## [TASK]
If a line below contains the string "costliest", copy it out.

START SOURCE MATERIAL

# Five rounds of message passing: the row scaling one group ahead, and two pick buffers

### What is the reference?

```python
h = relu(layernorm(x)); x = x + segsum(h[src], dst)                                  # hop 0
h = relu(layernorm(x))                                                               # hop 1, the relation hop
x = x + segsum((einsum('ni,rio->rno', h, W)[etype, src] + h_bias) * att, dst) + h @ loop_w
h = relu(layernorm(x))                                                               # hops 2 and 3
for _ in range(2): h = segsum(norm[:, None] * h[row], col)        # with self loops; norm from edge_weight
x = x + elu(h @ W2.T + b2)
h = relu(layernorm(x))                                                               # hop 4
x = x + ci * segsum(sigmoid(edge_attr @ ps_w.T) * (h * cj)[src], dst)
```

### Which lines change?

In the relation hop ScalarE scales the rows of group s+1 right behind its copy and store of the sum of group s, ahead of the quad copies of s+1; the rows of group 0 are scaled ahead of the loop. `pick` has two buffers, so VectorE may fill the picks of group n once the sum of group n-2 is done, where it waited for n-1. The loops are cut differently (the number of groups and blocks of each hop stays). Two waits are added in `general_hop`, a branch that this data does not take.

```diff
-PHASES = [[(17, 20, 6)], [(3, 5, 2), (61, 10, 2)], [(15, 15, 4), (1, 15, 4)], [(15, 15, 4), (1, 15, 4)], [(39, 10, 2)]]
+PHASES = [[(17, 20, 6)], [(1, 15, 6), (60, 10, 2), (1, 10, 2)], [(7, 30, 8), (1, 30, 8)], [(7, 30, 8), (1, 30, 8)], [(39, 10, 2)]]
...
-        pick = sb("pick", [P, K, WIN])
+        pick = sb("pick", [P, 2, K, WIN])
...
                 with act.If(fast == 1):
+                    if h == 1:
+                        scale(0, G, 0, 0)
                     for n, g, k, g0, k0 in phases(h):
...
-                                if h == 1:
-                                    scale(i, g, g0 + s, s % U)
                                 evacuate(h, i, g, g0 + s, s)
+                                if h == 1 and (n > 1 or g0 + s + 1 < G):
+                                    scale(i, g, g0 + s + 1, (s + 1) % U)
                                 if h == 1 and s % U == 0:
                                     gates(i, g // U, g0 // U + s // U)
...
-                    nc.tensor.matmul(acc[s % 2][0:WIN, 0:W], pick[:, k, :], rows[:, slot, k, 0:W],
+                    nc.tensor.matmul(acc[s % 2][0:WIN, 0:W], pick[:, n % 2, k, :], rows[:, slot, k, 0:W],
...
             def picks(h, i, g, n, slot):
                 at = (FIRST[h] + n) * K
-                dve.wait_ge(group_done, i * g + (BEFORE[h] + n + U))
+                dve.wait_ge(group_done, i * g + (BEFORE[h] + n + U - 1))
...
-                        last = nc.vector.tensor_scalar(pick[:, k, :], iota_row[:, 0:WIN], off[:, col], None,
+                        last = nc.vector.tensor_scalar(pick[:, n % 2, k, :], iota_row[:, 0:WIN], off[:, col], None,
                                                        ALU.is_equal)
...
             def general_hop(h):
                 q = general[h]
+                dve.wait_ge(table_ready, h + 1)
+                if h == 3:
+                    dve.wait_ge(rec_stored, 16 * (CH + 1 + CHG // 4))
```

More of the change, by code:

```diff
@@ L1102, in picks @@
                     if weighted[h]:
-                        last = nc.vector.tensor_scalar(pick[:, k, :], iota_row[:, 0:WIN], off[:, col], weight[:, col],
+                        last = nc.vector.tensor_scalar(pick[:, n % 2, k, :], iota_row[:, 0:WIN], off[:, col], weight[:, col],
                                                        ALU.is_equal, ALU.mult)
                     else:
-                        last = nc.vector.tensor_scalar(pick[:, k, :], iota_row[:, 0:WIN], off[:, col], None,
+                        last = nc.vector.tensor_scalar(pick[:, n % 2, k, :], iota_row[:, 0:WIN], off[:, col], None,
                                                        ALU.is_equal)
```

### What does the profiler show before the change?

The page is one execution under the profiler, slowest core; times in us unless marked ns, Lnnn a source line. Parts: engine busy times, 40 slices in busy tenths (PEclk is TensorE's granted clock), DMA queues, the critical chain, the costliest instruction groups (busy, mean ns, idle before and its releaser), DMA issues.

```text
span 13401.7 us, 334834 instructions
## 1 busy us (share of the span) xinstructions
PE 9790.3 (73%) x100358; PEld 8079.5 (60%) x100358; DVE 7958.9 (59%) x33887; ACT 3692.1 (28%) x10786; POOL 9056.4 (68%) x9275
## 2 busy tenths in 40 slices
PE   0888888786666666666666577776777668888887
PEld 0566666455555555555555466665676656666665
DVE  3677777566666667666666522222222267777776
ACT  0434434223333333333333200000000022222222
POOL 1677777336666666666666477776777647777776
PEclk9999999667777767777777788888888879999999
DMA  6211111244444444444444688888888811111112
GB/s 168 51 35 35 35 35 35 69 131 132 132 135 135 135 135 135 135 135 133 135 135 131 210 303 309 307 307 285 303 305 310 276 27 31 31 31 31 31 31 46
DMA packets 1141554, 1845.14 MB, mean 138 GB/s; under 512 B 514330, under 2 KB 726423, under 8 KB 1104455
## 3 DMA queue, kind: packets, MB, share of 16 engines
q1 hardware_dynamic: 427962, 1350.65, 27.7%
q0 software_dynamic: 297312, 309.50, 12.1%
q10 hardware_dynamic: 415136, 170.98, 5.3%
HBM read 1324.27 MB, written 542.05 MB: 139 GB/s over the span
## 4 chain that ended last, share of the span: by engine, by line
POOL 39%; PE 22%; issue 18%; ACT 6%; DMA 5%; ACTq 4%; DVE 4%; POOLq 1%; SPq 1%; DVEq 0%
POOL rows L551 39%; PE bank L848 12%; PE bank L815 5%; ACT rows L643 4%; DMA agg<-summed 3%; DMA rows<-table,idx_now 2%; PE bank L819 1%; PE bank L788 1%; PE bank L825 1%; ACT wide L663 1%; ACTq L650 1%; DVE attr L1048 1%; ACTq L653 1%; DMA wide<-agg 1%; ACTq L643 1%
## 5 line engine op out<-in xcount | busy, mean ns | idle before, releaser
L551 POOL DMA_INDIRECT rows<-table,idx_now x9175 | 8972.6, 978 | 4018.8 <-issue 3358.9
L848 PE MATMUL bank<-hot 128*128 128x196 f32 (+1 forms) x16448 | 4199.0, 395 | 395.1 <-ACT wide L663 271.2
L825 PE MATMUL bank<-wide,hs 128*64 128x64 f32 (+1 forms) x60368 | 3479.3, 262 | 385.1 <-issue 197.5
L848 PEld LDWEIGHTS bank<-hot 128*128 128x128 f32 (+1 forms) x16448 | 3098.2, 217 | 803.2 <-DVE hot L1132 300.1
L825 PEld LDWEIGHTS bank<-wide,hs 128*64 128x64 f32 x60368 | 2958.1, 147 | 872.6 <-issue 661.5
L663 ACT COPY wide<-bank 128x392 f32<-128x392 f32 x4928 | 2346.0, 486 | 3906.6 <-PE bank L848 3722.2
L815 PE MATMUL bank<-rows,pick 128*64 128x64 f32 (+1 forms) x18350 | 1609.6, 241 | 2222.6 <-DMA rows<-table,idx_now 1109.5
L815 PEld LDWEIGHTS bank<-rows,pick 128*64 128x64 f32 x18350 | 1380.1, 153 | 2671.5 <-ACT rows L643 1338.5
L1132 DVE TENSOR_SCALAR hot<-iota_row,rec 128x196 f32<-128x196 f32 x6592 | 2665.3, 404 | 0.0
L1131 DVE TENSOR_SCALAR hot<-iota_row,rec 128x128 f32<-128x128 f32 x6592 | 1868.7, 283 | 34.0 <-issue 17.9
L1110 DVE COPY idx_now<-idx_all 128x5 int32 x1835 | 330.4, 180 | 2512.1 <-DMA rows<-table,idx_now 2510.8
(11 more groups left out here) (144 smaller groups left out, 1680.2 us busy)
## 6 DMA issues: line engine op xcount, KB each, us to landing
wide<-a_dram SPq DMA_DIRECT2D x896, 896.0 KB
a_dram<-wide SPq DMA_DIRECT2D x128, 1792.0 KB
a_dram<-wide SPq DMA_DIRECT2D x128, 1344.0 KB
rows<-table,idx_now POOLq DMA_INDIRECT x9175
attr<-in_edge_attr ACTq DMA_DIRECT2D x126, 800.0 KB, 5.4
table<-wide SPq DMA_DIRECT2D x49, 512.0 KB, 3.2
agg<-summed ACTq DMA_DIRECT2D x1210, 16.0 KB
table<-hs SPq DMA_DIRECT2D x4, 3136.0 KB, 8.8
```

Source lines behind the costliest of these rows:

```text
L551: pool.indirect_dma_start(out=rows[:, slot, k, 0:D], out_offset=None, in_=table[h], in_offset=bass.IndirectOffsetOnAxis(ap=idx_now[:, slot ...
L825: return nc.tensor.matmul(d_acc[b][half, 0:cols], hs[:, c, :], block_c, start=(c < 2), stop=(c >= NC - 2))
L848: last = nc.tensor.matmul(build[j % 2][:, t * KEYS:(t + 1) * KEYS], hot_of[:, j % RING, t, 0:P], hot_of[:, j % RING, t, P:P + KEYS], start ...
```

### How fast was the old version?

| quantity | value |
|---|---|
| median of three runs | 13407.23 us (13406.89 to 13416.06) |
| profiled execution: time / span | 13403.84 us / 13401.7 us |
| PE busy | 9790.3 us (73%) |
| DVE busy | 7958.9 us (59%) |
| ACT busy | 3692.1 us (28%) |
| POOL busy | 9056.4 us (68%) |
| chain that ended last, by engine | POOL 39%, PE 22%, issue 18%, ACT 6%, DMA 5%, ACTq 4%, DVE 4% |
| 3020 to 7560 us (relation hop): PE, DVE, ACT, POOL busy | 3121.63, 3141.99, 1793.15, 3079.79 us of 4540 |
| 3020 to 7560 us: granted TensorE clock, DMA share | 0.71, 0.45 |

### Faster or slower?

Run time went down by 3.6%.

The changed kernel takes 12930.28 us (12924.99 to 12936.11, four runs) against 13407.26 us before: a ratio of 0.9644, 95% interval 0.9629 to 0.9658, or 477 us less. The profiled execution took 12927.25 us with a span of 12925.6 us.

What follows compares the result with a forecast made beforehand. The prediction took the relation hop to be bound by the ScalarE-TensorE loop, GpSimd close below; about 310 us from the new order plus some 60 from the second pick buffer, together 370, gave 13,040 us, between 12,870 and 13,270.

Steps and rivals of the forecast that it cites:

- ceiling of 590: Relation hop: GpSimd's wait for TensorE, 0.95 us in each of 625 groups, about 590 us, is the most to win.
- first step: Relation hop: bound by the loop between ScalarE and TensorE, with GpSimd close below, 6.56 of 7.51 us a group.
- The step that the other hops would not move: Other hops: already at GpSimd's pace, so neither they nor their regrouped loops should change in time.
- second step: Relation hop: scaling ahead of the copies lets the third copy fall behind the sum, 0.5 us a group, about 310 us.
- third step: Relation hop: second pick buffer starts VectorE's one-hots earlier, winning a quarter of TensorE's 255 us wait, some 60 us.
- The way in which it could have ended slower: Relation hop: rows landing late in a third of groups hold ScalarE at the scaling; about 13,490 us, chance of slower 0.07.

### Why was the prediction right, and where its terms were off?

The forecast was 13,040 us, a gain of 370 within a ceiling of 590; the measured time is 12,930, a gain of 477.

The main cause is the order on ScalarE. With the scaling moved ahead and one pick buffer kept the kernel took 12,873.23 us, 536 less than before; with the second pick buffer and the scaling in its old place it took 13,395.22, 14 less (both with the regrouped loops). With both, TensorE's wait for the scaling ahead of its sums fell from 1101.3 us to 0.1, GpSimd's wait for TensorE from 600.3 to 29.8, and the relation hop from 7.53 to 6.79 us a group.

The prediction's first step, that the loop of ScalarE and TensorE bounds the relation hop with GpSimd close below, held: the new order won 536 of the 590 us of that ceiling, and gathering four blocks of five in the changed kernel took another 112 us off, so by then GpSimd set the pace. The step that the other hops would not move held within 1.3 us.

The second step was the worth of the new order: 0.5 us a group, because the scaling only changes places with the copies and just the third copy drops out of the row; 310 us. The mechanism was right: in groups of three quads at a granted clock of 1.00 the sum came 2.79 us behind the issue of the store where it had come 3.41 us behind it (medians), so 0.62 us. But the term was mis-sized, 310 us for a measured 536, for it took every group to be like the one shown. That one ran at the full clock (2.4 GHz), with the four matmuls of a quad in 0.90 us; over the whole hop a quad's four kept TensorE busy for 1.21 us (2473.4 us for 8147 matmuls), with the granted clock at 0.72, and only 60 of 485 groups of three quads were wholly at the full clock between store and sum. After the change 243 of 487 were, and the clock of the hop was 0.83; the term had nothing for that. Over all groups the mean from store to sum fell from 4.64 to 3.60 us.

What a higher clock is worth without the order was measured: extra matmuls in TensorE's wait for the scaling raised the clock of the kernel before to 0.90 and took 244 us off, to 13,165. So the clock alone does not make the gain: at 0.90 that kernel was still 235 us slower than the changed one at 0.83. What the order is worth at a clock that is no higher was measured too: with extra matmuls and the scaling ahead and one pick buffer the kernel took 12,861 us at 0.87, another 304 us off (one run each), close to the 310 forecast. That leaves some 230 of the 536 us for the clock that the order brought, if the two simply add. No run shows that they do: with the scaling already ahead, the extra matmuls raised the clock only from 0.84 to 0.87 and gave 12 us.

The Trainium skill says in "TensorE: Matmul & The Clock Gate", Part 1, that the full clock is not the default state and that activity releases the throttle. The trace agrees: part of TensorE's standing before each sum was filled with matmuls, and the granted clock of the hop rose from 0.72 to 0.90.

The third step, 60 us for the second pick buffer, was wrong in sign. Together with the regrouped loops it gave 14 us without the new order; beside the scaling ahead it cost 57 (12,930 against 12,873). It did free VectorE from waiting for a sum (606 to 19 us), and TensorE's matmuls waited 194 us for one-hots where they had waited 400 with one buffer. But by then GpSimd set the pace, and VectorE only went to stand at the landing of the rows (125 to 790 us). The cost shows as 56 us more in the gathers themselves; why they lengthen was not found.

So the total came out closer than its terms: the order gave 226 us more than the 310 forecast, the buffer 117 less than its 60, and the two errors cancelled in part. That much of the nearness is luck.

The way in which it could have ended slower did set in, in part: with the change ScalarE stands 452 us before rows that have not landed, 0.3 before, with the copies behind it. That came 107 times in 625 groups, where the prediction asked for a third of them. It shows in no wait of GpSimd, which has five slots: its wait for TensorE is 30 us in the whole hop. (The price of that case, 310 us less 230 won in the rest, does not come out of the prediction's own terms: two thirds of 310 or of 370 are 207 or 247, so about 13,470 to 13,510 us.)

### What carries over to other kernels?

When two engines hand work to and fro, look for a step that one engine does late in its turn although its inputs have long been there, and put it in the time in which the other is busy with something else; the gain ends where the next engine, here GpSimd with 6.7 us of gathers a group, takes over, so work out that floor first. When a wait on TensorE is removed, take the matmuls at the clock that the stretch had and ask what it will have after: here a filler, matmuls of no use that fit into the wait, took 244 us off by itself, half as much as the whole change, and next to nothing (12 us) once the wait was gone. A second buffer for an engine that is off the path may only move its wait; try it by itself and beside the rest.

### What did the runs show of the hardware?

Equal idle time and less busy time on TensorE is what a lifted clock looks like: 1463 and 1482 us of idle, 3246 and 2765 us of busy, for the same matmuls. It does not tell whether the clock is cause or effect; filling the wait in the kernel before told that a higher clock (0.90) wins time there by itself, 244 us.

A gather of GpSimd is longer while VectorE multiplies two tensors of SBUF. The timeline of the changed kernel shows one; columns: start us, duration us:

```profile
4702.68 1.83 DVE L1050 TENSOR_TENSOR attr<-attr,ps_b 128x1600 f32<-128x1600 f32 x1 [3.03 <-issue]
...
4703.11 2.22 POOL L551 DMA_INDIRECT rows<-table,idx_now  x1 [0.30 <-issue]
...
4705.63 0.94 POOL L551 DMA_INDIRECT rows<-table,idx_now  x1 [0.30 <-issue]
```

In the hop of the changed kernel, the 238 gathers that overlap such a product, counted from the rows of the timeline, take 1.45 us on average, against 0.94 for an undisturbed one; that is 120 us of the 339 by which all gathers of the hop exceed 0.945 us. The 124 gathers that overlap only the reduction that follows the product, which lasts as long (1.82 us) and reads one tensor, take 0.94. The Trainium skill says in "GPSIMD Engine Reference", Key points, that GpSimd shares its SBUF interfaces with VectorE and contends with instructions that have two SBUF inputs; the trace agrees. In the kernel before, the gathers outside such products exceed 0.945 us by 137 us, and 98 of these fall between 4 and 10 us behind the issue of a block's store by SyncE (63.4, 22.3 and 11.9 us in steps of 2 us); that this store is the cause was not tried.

END SOURCE MATERIAL

## [OUTPUT OF THE EXERCISE]
The page is one execution under the profiler, slowest core; times in us unless marked ns, Lnnn a source line. Parts: engine busy times, 40 slices in busy tenths (PEclk is TensorE's granted clock), DMA queues, the critical chain, the costliest instruction groups (busy, mean ns, idle before and its releaser), DMA issues.
Source lines behind the costliest of these rows:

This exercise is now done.